Shit. Kris wasn’t a big drinker, but when she tried it, she was horrible at setting her limits. Thank goodness she didn't know how to drive, and Thad had at some point designated himself as her sober driver, and she called him whenever she needed to. I was usually part of the pickup crew because Thad couldn't both drive and make sure Kris wasn't making a mess in the backseat of his car. It had always been him and me, when this happened.
“Fine,” I said. “I'll be right down.”
When I called Damon with the unfortunate news that our dinner was off, I was already in Thad's car.
“It's an emergency,” I was saying. “Kris is drunk and we need to drive her home.”
“Call her a car. Don't we have those now?”
“You don't understand...someone needs to be with her even when someone else is driving. Just to make sure she's okay.”
There was a long pause and I could imagine Damon taking his frustration out on some poor thing on his desk, like a pencil. Or a stapler. “Are you with him right now?”
God, phones these days. They were loud even when not on speaker, and the way Thad's eyes flickered over to me I knew that he had heard it. “I'm sorry. I'll call you tonight, when this is over.”
“You're with him, aren't you? Is this one of those tricks? You make me the guy who has to beg to see you?”
“Damon, we're not going to talk about this now. I'll call you later.”
The last thing I wanted was Thad getting more information about me and Damon, so I ended the call abruptly.
***
Kris seemed surprised, when she saw us pick her up. I could see it in her fogged eyes. “Hey, it's Mommy and Daddy version 1!” she cooed.

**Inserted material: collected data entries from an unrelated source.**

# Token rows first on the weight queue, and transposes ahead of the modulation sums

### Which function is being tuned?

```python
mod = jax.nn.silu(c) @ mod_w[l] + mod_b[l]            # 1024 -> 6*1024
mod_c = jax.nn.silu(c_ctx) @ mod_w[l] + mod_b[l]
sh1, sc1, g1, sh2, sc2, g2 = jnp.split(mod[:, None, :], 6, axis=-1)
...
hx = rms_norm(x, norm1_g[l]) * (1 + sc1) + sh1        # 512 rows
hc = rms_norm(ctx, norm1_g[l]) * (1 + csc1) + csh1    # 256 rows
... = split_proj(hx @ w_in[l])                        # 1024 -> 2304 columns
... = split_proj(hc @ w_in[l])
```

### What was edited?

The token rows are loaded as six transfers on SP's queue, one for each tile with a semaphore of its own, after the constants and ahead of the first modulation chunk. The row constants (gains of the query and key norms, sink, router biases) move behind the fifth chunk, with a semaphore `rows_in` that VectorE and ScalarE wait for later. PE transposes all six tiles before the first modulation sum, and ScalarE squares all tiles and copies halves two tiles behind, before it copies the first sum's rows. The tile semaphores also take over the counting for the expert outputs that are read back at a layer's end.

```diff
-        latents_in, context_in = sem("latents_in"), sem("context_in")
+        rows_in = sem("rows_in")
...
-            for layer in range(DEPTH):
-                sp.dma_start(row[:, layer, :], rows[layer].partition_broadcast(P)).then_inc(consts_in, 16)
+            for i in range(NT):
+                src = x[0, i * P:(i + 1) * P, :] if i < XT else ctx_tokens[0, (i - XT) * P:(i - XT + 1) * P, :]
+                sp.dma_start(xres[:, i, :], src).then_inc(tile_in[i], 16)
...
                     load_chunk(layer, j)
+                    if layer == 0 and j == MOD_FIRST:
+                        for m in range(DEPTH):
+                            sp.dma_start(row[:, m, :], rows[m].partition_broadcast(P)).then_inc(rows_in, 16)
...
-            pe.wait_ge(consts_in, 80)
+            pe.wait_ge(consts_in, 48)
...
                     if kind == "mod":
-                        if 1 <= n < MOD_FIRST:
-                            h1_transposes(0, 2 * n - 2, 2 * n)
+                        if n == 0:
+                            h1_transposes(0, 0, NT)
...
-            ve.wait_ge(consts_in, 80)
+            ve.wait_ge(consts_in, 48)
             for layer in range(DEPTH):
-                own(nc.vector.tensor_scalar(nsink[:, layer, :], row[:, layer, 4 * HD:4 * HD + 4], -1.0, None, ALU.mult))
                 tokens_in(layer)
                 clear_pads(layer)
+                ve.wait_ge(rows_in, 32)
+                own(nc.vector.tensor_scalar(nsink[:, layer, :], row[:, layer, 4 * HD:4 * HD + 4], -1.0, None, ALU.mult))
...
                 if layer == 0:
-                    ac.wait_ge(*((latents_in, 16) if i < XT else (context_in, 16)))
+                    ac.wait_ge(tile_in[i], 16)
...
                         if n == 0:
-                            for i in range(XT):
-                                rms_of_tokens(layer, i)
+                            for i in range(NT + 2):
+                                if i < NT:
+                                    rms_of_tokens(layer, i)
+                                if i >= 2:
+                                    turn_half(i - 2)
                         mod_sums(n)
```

I stayed with her in the back seat and tried my best to remember how this worked, how best to align her head and keep her from throwing up. There was a time when being a team like this with Thad felt like a sign to me. Tonight it was...well, I barely knew what my future was going to be like, and knowing that it was more of this wasn't as comforting.
When we had safely delivered Kris back to her parents' house, it was him and me again.
“I'm not sorry,” Thad said.
I was in the middle of fastening my seat belt, and boy did I need to buckle up. “About what?”
“If he's mad at you now because you chose to ditch him. I'm not sorry about it.”
“I wasn't expecting you to be.”
“So do I drive you home or to his place?”
I rolled my eyes. “Just drive me home. I'm tired and I haven't had dinner.”
“We can stop to eat.”
“Why aren't you going home to your wife?” I was frustrated but couldn't muster more force to put behind what I said. “I'm not going to be the reason you use.”
“She's not at home.”
I sighed again.
Thad nodded. “She's been staying at her parents.”
“Thad.”
He was nodding, then shaking his head, having this internal argument as he was talking to me. “The fighting was getting to her. I didn't want to be the one who gave up first.”
“Don't talk about giving up.”
“Why shouldn't I?”
“Are you hoping she would so you and I can happen again?”
The question stung both of us. We were the kind of friends who were direct with each other, but never about each other, really. This was different. The stakes were different.
“I still want you,” Thad said, his voice sober and firm. He'd given this thought. He knew he was going to tell me this, at some point. “I keep thinking about you. I tried to stop thinking about you but now that I know you might be free...I thought I'd tell you. If you still want me, we can...we can try it again.”
Well that sounded innocent enough. Try it again.
There were worse ways to say it.
“We loved each other first,” he continued. “And for longer. No one can blame us for doing this. It would be...correcting a mistake.”
We could call it that.
Over time, it wouldn't matter how a couple got together. For example, I barely knew the circumstances of my parents meeting, how they fell in love, how they chose each other. What mattered to me and everyone else was that they continued to be happy together. Who knew if they hurt someone in the past, or if some other person continued to live in regret over their relationship? That was no reason to plunge everyone else in misery. No reason to stay apart. No reason to keep themselves from starting the family that eventually allowed me to exist.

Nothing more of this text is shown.